Danielle Kaiser is an attorney at Kansas City, Missouri-based law firm Spencer Fane. Opinions are the author’s own.
Several forces are expected to make construction especially challenging in 2026, including cost, labor, regulations and project delivery. These issues will affect owners, contractors and trades across both vertical and horizontal work.
Cost pressures

Material costs for steel, concrete, lumber and key mechanical/electrical components are projected to stay elevated or rise again due to tariffs and supply volatility, keeping bids and change orders high. That could lead to an increase in contract disputes, particularly in long-term projects, which are harder to predict and control. More conflict means even more cost in terms of legal expenses and higher insurance premiums.
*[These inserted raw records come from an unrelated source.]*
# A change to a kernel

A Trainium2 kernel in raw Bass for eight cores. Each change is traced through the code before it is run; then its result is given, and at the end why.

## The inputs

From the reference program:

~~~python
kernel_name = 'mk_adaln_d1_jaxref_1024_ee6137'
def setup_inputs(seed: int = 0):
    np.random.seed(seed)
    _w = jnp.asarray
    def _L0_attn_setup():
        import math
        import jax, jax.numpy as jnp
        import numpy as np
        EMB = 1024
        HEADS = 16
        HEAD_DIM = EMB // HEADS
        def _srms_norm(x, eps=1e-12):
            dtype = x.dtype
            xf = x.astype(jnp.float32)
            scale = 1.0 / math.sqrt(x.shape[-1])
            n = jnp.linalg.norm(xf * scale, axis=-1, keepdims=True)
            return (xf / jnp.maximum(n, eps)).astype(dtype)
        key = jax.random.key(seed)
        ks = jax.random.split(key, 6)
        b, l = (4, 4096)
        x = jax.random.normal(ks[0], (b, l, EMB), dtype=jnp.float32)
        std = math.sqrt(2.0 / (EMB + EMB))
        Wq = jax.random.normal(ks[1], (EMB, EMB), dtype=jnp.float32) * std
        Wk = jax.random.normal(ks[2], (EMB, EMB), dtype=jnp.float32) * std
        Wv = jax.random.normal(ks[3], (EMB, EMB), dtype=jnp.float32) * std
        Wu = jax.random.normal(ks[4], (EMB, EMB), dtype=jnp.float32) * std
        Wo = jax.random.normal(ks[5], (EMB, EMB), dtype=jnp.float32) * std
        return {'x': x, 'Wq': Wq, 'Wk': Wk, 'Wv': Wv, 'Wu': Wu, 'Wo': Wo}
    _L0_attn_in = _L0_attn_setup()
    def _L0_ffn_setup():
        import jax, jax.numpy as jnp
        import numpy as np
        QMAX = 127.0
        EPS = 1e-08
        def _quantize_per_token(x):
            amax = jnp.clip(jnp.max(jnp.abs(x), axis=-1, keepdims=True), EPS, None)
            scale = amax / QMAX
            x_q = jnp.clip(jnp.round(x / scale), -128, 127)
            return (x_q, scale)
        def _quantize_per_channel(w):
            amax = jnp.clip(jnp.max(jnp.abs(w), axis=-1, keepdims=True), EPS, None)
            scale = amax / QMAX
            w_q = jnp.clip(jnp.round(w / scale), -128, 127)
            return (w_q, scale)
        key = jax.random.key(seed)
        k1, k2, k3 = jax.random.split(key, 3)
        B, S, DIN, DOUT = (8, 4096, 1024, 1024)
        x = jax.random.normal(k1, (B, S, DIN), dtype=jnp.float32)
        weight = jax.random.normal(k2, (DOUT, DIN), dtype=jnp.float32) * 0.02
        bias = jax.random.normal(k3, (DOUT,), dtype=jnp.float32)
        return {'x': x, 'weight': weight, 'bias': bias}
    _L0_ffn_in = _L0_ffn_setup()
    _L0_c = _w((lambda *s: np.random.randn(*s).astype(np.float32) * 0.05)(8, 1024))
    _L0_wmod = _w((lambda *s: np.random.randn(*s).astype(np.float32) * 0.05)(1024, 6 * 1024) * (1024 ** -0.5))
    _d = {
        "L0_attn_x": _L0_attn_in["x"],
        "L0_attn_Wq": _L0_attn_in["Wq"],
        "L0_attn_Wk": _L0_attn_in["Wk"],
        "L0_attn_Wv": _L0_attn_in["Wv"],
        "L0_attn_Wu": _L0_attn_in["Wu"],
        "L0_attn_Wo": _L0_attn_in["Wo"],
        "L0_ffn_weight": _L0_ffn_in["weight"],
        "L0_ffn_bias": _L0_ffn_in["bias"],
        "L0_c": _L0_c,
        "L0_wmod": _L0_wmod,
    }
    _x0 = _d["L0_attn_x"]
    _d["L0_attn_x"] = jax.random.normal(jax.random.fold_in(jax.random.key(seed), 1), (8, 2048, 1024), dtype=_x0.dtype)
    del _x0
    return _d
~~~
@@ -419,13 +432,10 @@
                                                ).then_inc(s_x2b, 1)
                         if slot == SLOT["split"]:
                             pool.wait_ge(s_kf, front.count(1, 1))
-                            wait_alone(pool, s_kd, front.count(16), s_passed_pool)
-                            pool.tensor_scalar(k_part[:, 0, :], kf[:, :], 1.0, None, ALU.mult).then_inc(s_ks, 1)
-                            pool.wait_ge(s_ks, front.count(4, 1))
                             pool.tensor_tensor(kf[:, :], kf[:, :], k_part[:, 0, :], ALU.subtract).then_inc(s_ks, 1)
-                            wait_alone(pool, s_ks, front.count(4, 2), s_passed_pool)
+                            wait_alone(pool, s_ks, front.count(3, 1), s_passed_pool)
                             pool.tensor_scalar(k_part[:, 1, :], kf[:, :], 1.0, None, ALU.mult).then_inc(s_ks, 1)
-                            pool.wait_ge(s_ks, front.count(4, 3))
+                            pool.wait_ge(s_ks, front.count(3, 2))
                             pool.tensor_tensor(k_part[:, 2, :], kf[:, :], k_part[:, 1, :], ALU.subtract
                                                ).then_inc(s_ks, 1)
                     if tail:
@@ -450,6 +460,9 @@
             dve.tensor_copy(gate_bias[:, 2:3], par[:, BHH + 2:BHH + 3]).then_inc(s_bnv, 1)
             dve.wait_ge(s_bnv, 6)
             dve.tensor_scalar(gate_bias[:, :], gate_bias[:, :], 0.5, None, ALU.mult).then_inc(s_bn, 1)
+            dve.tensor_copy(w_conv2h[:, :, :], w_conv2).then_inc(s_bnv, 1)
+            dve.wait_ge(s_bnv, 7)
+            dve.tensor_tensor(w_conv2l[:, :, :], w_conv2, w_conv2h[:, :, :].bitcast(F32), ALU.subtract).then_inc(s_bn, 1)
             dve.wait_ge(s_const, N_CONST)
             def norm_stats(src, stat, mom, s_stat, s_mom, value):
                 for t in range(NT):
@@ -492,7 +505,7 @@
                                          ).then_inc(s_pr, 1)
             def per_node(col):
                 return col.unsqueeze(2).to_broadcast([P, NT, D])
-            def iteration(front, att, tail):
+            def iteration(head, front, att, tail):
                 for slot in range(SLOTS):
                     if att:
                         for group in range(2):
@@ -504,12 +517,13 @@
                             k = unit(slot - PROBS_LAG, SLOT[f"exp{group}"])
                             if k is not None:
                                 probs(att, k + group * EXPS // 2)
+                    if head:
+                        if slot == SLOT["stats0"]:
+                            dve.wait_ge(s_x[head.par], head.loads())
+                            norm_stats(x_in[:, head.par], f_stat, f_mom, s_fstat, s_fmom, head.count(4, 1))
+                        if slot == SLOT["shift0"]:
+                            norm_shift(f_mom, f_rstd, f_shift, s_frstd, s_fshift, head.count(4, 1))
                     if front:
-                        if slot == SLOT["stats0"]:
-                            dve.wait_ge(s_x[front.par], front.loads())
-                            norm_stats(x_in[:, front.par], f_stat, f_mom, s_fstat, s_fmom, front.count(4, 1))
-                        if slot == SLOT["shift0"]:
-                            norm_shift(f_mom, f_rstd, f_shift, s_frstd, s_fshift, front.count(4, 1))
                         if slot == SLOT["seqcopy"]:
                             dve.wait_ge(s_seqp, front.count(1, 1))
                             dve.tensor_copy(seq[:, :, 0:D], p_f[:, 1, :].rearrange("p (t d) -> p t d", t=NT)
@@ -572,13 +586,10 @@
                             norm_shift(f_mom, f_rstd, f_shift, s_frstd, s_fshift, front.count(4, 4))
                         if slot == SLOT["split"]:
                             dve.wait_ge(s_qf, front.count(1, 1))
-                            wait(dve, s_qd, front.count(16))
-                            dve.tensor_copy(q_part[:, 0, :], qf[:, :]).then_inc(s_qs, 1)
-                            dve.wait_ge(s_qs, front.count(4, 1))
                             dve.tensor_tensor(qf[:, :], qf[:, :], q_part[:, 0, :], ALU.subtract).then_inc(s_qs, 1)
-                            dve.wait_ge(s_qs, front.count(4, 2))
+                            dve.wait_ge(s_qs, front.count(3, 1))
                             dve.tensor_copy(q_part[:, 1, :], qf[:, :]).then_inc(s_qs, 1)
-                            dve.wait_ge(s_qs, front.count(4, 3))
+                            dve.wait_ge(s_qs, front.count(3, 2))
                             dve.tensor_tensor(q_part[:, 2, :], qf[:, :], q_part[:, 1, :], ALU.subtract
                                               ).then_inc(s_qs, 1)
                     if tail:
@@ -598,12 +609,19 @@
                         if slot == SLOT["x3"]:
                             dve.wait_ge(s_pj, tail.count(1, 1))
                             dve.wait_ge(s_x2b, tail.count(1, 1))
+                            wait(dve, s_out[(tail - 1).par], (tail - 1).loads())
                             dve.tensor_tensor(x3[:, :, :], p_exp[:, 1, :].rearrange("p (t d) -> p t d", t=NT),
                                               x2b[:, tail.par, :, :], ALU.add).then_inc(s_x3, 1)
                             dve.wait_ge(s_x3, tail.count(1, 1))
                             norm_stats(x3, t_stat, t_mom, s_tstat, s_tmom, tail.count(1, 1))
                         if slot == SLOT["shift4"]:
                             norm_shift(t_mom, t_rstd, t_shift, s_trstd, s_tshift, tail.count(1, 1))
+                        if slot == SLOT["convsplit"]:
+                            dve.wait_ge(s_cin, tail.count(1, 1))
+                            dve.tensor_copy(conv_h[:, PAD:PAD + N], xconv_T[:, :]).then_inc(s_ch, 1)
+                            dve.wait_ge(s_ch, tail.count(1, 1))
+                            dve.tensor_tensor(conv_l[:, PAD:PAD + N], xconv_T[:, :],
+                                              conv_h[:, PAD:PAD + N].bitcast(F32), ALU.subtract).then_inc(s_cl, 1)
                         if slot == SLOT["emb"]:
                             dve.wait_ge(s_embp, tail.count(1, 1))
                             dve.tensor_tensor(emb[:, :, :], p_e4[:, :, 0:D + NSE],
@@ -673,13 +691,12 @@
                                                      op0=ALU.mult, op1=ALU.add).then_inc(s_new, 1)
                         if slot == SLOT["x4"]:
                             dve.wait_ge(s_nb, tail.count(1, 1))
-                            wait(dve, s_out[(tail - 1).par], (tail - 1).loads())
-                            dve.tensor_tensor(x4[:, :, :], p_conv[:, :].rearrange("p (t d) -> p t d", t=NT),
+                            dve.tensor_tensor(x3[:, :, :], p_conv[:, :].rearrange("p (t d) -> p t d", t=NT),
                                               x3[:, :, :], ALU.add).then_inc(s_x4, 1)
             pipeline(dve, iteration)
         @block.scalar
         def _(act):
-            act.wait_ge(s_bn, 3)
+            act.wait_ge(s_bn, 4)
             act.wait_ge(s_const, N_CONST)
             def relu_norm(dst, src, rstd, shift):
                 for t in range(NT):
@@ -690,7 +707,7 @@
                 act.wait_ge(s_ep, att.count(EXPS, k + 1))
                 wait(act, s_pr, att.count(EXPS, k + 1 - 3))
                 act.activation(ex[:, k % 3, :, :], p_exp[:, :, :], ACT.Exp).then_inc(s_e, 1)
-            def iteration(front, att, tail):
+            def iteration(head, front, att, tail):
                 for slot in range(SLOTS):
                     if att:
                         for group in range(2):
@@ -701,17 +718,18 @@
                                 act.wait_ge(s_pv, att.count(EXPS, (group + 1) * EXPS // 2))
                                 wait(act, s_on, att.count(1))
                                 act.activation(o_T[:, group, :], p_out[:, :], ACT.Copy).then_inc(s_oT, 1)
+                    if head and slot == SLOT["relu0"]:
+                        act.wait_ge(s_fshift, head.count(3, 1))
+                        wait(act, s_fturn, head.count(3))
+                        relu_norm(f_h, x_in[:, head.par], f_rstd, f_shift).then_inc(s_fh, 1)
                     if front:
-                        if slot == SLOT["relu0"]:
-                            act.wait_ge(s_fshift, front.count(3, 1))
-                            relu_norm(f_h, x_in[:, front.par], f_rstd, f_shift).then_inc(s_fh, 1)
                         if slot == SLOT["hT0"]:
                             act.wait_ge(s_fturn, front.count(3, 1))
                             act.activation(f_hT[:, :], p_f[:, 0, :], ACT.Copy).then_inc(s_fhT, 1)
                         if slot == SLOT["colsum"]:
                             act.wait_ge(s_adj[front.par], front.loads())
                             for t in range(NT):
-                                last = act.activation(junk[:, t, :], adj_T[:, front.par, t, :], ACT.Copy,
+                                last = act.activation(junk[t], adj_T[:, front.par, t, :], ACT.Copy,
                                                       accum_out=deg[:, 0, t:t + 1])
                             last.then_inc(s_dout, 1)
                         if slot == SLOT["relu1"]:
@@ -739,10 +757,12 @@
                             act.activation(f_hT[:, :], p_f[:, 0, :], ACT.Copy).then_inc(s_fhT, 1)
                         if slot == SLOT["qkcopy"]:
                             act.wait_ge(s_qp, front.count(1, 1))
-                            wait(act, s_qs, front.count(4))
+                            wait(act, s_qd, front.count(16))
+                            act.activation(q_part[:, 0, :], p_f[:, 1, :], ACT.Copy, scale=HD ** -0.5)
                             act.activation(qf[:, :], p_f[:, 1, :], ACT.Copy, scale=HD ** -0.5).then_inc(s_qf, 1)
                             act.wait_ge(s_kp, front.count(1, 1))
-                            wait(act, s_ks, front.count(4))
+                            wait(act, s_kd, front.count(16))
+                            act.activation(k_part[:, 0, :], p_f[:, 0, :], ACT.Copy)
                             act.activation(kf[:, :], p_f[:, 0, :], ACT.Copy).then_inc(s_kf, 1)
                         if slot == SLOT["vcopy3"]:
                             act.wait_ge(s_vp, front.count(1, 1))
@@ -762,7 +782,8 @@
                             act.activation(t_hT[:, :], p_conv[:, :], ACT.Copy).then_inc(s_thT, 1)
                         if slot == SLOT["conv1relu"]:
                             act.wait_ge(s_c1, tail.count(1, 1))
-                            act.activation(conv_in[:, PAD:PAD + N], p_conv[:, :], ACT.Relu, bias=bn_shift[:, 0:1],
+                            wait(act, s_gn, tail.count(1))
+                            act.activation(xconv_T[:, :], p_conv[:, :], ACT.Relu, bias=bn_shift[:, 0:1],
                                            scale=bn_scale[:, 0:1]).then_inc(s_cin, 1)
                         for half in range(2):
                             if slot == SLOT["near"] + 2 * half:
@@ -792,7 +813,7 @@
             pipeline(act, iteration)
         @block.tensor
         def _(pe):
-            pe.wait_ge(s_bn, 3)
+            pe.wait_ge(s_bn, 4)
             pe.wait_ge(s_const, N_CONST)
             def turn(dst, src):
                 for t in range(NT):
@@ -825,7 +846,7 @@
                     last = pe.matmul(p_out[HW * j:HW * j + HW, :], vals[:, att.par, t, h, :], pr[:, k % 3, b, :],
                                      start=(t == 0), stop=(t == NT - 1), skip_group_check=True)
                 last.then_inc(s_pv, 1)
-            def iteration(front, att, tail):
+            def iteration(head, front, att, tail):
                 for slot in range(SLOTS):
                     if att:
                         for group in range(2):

Government job and spending cuts portend a sluggish 2026 with regard to federal projects. Major cities across the United States are also reporting flat revenue going into 2026, which is a significant change following the COVID-relief years. As a result, municipalities are proceeding with caution, only taking on construction projects that are necessary to continued operations.
In the private sector, tighter lending standards (combined with only gradual easing of interest rates) are expected to constrain project financing and squeeze contractor margins, especially in the commercial and residential sectors.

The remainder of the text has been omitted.